(Beginning of MATERIAL PROVIDED)
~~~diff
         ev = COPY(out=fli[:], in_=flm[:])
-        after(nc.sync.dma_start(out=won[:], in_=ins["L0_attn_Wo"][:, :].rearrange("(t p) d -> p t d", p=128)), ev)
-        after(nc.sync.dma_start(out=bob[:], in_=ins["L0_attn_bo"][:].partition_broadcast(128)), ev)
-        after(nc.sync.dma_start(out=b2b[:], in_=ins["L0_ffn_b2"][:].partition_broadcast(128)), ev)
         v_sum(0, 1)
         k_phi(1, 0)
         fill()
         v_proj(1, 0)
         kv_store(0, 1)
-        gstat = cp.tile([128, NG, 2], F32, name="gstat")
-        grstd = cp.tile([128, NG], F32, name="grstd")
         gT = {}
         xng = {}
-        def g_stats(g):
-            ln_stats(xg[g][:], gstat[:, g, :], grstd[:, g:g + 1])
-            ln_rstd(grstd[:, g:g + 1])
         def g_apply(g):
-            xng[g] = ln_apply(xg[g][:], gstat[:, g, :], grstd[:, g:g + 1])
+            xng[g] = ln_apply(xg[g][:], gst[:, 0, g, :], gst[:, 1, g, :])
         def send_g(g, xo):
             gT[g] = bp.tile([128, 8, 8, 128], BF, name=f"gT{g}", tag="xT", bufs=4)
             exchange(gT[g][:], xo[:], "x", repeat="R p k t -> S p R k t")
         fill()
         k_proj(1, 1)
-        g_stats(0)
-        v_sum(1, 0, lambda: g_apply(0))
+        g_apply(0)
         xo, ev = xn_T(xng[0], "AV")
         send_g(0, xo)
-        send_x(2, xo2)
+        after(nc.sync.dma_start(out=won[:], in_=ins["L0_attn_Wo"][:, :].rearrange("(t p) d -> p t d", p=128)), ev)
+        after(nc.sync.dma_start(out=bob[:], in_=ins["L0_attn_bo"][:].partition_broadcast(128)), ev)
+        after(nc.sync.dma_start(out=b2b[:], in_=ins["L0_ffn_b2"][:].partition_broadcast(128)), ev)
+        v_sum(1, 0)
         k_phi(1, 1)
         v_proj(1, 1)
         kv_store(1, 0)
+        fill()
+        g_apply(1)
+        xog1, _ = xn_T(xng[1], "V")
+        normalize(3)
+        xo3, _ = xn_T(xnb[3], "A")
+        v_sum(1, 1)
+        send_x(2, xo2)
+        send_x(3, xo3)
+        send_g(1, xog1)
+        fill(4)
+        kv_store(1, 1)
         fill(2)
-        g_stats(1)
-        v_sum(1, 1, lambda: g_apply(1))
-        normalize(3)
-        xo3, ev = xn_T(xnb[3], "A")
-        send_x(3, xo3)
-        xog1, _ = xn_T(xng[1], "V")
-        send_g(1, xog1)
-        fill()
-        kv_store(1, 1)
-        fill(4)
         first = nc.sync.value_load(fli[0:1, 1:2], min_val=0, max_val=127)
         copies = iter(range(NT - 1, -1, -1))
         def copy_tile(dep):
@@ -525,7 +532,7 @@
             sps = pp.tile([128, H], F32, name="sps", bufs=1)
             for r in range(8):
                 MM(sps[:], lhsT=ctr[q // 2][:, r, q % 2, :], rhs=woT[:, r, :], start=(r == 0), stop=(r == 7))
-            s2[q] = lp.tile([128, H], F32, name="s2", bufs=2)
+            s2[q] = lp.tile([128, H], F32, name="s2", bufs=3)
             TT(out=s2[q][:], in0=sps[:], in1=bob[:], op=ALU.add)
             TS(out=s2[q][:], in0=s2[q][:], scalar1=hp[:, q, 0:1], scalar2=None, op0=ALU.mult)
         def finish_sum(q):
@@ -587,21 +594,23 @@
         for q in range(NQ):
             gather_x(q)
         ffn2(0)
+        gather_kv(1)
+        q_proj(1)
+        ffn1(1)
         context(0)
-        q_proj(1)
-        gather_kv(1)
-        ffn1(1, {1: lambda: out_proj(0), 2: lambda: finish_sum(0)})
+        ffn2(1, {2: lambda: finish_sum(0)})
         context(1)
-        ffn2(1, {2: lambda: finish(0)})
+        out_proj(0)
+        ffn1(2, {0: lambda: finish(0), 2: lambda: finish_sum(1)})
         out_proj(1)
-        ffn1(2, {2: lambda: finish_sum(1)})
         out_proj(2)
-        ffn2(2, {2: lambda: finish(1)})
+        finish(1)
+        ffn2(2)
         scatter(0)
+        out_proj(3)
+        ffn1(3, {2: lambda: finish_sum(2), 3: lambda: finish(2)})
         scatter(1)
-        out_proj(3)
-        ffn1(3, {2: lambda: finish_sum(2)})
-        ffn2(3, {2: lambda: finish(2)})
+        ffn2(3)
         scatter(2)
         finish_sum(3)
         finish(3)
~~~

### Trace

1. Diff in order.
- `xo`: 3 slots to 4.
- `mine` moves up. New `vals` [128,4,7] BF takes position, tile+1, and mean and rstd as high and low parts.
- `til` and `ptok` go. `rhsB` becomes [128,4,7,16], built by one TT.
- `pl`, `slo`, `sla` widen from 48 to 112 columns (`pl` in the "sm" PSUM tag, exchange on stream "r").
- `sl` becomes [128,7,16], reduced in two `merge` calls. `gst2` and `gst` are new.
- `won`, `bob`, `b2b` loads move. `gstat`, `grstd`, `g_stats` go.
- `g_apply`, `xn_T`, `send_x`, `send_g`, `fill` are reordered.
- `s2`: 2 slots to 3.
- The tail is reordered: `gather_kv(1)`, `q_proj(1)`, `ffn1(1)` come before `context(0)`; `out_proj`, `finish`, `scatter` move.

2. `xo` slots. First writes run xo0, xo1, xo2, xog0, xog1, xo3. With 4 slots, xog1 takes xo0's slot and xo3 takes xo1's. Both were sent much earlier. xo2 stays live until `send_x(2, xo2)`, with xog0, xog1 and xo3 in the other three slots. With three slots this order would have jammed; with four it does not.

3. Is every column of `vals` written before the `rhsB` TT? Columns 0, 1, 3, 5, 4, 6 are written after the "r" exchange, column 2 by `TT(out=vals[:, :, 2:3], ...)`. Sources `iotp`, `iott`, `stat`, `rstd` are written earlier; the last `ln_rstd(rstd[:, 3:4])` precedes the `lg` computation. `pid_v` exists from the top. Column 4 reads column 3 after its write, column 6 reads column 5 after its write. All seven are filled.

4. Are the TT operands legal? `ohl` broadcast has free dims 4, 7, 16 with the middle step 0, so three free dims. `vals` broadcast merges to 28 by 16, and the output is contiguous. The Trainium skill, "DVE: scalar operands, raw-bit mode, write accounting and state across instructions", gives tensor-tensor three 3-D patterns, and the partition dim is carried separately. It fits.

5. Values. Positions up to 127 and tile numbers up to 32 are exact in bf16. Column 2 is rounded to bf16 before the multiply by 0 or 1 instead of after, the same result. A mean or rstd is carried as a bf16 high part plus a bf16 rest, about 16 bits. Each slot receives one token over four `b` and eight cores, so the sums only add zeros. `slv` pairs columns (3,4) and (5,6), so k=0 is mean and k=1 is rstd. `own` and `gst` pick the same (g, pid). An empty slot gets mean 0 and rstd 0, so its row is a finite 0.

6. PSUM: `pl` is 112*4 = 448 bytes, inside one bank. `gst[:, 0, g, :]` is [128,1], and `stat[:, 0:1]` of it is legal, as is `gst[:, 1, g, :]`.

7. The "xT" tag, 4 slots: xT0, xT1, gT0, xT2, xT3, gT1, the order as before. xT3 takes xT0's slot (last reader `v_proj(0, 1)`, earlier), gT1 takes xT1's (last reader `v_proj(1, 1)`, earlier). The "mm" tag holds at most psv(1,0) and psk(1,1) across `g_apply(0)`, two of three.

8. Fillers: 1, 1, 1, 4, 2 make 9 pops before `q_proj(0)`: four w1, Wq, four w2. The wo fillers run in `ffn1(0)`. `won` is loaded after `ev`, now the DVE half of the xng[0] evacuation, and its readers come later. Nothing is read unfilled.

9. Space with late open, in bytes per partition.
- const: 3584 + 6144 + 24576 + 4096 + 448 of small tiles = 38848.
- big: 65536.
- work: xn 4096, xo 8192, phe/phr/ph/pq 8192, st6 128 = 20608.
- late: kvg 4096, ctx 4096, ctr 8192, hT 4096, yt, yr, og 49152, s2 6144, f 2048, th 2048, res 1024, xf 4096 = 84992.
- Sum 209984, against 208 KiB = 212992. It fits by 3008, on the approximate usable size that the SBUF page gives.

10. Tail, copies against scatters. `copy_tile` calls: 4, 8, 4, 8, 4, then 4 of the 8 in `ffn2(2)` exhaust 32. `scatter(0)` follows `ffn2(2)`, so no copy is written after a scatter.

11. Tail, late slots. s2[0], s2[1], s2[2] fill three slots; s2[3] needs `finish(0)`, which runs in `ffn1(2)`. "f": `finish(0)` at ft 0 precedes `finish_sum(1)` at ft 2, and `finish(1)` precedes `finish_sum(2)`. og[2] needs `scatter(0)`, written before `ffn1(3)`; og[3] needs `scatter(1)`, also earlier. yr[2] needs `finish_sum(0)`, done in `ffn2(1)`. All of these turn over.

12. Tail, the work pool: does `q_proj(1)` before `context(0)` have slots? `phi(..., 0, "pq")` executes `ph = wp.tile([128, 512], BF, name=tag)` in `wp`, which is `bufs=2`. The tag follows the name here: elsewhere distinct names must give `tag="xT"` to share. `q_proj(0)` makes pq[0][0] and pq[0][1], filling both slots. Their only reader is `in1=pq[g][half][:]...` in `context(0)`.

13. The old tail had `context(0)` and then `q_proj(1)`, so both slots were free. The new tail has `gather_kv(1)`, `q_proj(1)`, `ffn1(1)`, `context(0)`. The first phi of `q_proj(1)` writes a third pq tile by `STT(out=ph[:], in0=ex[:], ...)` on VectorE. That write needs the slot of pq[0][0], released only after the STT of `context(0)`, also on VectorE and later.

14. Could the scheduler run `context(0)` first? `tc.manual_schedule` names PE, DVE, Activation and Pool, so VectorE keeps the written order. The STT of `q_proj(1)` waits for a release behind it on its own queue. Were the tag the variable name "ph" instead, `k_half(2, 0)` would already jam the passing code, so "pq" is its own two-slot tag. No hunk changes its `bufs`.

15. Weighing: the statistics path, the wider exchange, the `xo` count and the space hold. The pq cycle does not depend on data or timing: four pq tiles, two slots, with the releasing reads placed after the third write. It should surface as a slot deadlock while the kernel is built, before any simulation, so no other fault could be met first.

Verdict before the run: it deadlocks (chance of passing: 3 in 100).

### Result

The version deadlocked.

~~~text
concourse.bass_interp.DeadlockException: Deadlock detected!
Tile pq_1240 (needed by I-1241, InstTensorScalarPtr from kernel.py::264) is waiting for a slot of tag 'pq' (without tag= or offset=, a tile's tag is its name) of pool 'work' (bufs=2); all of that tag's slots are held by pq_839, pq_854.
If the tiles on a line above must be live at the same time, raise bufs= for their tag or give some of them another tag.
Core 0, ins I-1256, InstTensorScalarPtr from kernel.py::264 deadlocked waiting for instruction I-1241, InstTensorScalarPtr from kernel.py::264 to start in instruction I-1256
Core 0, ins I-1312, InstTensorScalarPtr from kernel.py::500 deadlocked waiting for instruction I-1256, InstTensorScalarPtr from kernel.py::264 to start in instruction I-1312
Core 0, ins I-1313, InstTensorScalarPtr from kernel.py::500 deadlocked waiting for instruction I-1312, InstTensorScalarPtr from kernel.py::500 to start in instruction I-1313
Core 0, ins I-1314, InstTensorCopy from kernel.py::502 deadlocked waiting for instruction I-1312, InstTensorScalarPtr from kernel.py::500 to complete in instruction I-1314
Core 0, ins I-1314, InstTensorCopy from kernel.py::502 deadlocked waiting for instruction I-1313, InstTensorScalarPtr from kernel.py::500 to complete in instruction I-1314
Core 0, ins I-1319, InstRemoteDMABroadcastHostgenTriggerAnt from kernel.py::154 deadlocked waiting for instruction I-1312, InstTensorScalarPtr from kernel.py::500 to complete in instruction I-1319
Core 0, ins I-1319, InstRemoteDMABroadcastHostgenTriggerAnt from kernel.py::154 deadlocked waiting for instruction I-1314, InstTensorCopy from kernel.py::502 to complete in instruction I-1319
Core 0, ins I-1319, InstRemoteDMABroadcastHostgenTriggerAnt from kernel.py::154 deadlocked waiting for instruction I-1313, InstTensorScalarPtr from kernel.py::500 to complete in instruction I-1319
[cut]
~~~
(End of MATERIAL PROVIDED)
WORK INSTRUCTIONS: Using the entries above, return exactly the lines from the line with "112*4 = 448" to the line with "12. Tail, the", counting both of those lines.

TASK RESPONSE:
6. PSUM: `pl` is 112*4 = 448 bytes, inside one bank. `gst[:, 0, g, :]` is [128,1], and `stat[:, 0:1]` of it is legal, as is `gst[:, 1, g, :]`.

7. The "xT" tag, 4 slots: xT0, xT1, gT0, xT2, xT3, gT1, the order as before. xT3 takes xT0's slot (last reader `v_proj(0, 1)`, earlier), gT1 takes xT1's (last reader `v_proj(1, 1)`, earlier). The "mm" tag holds at most psv(1,0) and psk(1,1) across `g_apply(0)`, two of three.

8. Fillers: 1, 1, 1, 4, 2 make 9 pops before `q_proj(0)`: four w1, Wq, four w2. The wo fillers run in `ffn1(0)`. `won` is loaded after `ev`, now the DVE half of the xng[0] evacuation, and its readers come later. Nothing is read unfilled.

9. Space with late open, in bytes per partition.
- const: 3584 + 6144 + 24576 + 4096 + 448 of small tiles = 38848.
- big: 65536.
- work: xn 4096, xo 8192, phe/phr/ph/pq 8192, st6 128 = 20608.
- late: kvg 4096, ctx 4096, ctr 8192, hT 4096, yt, yr, og 49152, s2 6144, f 2048, th 2048, res 1024, xf 4096 = 84992.
- Sum 209984, against 208 KiB = 212992. It fits by 3008, on the approximate usable size that the SBUF page gives.

10. Tail, copies against scatters. `copy_tile` calls: 4, 8, 4, 8, 4, then 4 of the 8 in `ffn2(2)` exhaust 32. `scatter(0)` follows `ffn2(2)`, so no copy is written after a scatter.

11. Tail, late slots. s2[0], s2[1], s2[2] fill three slots; s2[3] needs `finish(0)`, which runs in `ffn1(2)`. "f": `finish(0)` at ft 0 precedes `finish_sum(1)` at ft 2, and `finish(1)` precedes `finish_sum(2)`. og[2] needs `scatter(0)`, written before `ffn1(3)`; og[3] needs `scatter(1)`, also earlier. yr[2] needs `finish_sum(0)`, done in `ffn2(1)`. All of these turn over.

12. Tail, the work pool: does `q_proj(1)` before `context(0)` have slots? `phi(..., 0, "pq")` executes `ph = wp.tile([128, 512], BF, name=tag)` in `wp`, which is `bufs=2`. The tag follows the name here: elsewhere distinct names must give `tag="xT"` to share. `q_proj(0)` makes pq[0][0] and pq[0][1], filling both slots. Their only reader is `in1=pq[g][half][:]...` in `context(0)`.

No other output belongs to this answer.